Review by Choice Review
For many, "women on the home front" calls WW II readily to mind, but in the US and Europe, it was during WW I that women first took on crucial military, manufacturing, and technical roles. Several monographs explore British women's contributions, including Airth-Kindree's Munitionettes (1987), Braybon's Women Workers in the First World War (1989), and Grayzel's Women's Identities at War (1999). However, despite works such as Aubin and Goldstein's The War of Guns and Mathematics (CH, Apr'15, 52-4262), there is much still to tell of women's participation in the workforce as scientists and mathematicians. Similarly, histories of women's suffrage in Britain often tend toward biography or take the long view. Fara (Univ. of Cambridge) marks the simultaneous centennials of armistice and suffrage by highlighting the overlap between the suffrage movement and women's war work in STEM fields.
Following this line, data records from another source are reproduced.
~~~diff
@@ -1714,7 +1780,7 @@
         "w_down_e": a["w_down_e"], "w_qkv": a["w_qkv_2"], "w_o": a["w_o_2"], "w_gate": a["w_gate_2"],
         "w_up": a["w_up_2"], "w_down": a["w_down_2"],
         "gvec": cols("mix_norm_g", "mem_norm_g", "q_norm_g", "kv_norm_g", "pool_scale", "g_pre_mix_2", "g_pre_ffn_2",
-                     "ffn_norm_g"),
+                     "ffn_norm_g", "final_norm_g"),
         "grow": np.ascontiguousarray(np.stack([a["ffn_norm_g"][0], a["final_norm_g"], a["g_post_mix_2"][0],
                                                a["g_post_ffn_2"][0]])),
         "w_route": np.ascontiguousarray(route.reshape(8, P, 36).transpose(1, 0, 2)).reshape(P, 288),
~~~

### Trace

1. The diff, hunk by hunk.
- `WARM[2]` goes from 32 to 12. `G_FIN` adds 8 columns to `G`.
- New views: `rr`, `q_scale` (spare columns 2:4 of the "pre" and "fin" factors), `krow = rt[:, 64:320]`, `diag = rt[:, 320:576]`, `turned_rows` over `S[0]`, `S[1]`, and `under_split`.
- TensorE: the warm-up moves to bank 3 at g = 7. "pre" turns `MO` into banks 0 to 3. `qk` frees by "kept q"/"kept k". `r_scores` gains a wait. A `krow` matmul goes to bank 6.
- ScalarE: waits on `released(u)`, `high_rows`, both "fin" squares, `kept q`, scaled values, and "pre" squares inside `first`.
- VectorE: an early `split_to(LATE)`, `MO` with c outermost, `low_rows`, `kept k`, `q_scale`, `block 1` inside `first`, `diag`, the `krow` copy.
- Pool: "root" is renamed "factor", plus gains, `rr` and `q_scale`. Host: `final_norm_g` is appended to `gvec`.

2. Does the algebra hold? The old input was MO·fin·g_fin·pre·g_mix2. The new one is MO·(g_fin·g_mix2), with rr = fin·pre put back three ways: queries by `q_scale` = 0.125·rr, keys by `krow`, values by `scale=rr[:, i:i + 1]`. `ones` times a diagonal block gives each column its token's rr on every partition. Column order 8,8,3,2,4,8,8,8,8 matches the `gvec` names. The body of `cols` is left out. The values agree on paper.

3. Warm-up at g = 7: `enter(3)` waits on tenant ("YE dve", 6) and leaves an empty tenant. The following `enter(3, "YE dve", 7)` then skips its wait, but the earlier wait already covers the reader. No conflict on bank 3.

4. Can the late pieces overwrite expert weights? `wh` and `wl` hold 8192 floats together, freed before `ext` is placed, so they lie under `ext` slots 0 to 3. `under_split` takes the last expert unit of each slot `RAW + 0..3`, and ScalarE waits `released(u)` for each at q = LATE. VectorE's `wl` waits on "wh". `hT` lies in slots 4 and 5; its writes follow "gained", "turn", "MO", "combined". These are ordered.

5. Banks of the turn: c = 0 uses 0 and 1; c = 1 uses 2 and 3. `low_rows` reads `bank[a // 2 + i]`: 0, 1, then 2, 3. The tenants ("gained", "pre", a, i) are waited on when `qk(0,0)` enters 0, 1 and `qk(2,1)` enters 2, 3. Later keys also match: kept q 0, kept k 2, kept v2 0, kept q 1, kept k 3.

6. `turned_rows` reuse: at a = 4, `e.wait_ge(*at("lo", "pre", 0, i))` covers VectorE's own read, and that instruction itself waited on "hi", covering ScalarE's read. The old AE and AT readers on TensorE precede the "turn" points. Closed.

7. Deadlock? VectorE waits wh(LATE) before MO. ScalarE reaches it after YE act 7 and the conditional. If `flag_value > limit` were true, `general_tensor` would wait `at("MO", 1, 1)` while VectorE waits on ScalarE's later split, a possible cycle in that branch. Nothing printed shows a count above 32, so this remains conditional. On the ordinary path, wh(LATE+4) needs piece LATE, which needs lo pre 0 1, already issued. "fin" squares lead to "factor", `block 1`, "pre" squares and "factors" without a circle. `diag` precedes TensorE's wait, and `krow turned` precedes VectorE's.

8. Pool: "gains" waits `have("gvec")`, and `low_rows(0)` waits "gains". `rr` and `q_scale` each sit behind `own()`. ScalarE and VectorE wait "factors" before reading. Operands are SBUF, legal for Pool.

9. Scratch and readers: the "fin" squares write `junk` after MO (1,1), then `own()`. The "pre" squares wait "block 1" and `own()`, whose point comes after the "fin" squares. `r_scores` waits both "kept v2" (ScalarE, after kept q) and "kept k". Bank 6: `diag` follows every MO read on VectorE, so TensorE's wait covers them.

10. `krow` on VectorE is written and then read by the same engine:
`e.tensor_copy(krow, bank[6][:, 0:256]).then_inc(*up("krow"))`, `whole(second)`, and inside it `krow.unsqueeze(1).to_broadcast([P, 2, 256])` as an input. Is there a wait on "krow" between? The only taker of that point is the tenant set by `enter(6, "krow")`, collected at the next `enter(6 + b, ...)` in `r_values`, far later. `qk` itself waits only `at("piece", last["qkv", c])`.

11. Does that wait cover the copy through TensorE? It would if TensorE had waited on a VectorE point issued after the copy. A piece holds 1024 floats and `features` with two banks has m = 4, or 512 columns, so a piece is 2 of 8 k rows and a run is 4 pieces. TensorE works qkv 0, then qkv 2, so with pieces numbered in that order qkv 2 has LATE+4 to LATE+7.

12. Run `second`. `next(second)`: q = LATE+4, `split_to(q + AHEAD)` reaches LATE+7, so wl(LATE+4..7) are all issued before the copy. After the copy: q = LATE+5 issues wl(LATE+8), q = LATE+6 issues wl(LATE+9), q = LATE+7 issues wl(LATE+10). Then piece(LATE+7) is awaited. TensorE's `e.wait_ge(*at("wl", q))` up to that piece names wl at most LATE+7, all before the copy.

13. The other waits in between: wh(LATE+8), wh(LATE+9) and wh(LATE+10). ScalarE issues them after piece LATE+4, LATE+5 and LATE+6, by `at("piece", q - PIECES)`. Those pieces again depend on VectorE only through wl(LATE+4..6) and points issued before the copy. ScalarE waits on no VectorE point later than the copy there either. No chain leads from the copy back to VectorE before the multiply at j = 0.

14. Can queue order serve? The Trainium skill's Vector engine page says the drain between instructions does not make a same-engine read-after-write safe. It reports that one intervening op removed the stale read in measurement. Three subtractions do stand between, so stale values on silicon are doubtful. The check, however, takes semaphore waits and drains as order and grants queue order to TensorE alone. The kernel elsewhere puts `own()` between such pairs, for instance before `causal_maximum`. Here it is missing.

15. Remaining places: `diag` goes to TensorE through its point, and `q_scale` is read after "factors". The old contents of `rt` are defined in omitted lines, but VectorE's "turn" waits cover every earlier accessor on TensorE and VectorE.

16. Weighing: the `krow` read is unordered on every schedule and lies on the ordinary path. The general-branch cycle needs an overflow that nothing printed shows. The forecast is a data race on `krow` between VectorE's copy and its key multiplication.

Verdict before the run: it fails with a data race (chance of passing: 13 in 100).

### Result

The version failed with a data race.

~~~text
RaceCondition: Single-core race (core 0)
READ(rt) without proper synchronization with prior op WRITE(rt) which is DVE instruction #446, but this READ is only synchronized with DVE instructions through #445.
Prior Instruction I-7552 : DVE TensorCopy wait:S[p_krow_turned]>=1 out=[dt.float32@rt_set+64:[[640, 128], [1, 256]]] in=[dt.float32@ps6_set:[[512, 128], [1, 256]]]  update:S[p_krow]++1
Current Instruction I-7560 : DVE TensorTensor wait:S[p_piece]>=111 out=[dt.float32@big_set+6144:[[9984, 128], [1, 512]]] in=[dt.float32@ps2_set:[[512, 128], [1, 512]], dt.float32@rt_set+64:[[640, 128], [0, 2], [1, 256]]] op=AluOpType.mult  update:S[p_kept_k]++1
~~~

Not all women workers lobbied for the vote, but all struggled to have their professional efforts taken seriously. They engaged in myriad activities, from health and medicine to education and espionage. Fara thoroughly documents her research, but her prose is accessible to nonspecialists. Her organizational choice to structure some chapters as thematic and some as biographical, however, is puzzling. Summing Up: Recommended. All readers. --Amy K. Ackerberg-Hastings, independent scholar
Copyright American Library Association, used with permission.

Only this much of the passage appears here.